Often, in practice, people will just perform a test of significance, without reporting a confidence interval for the effect they test. When they do report a confidence interval, they might not always have a clear sense of what constitutes a clinically (or practically) relevant effect size. So they might be happy to declare the effect is statistically significant (i.e., it is likely to exist in the underlying population) when its corresponding p-value is significant, without worrying about its clinical (or practical) relevance.

For people who rely exclusively on reporting p-values for tests of significance, there is also the danger that they will invariably conclude a lack of effect when a p-value is not significant when an alternative explanation might be that there is an effect but the study was powered inadequately to detect it. A confidence interval would be easier to interpret in these cases.

In general, the real problem is that people are wired to want definitive findings from one-off studies which are typically under-powered. So when they find inconclusive findings, they stretch them to be more conclusive by using ill-fated terms such as “the result is trending towards statistical significance”, etc.

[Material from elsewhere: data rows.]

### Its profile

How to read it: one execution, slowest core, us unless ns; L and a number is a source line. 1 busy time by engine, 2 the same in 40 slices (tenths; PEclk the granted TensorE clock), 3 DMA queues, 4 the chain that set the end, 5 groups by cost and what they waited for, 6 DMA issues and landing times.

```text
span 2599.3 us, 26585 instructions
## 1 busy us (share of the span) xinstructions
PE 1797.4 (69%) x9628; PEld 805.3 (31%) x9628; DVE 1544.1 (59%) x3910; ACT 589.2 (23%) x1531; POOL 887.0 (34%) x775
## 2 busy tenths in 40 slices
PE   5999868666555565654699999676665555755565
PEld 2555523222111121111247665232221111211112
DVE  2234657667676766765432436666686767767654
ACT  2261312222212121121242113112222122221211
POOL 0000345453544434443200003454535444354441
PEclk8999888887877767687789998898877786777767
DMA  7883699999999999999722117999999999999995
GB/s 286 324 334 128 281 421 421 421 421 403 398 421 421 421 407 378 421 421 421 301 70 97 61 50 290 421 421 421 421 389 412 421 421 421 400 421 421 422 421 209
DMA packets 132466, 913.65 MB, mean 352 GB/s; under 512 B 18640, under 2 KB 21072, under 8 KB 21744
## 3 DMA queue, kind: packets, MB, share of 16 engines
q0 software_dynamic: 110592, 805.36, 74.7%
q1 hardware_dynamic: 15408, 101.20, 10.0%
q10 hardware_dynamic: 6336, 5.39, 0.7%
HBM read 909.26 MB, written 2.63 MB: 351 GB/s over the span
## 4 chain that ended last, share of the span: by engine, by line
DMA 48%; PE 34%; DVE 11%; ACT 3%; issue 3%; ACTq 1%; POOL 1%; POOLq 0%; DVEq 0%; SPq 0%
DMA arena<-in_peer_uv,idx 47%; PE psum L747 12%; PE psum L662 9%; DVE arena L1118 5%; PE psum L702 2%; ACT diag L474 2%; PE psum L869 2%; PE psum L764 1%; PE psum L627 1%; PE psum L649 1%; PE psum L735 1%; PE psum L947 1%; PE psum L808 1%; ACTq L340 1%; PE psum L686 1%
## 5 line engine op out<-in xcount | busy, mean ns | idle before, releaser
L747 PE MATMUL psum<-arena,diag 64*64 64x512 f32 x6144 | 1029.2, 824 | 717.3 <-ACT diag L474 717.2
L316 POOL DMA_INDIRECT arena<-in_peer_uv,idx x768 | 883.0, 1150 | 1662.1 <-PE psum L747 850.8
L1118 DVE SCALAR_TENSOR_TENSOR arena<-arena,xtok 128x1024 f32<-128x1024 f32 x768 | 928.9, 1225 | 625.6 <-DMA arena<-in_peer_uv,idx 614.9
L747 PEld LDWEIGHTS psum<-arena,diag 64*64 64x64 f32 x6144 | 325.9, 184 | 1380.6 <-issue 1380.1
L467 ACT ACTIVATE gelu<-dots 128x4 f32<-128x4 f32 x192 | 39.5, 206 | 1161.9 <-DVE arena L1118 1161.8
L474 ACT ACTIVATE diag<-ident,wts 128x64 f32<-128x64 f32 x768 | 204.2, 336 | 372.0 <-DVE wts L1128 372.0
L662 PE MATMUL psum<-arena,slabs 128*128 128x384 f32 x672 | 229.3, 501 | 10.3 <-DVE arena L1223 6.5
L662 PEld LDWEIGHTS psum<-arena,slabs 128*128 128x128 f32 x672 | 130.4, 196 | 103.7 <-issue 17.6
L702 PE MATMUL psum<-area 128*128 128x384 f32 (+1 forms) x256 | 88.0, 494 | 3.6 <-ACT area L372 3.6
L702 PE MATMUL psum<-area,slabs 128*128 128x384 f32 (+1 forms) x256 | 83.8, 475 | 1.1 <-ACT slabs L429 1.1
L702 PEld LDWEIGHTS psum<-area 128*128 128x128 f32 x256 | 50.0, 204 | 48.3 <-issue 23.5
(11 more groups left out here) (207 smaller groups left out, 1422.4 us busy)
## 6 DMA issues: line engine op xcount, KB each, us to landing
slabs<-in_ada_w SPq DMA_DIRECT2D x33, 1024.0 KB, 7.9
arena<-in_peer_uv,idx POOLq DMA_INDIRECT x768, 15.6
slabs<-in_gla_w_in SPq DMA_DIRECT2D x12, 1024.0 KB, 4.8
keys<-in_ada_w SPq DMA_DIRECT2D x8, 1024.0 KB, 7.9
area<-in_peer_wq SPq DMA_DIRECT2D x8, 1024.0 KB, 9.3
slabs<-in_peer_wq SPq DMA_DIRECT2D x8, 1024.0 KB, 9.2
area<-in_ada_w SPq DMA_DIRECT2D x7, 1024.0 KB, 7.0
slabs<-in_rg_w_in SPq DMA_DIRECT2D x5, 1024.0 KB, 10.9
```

So I would say you can improve your current practice by always reporting confidence intervals for the effects you test (either in lieu of or as a supplement to tests of significance).

Answer 2

I am going to change your question slightly to "patient can only notice a change of more than 1 cm" (this makes the null a closed set, but a more complicated argument holds for open sets). Your reasoning does not overcome the issue because what you really want to test is $|\mu_0-\mu_1|\le 1{\rm cm}$ and not $\mu_o=\mu_1$, so the standard problems of NHST will come up for the hypothesis $|\mu_0-\mu_1|\le 1{\rm cm}$.

Regardless, an almost sure hypothesis testing resolves these issues in any sufficiently large sample. Take your significance level to be $n^{-p}$ for $p>1$ where $n$ is sample size, then in any sufficiently large sample you will reject $\mu_o=\mu_1$ when it is false and accept $\mu_o=\mu_1$ when it is true with probability one. The same is true for the hypothesis $|\mu_0-\mu_1|\le 1{\rm cm}$. Almost sure hypothesis testing is robust to optional stopping, finitely many multiple comparisons, and publication bias. It can also be used for model selection. I wrote about this in a paper called, "Almost sure hypothesis testing and a resolution of the Jeffreys-Lindley paradox".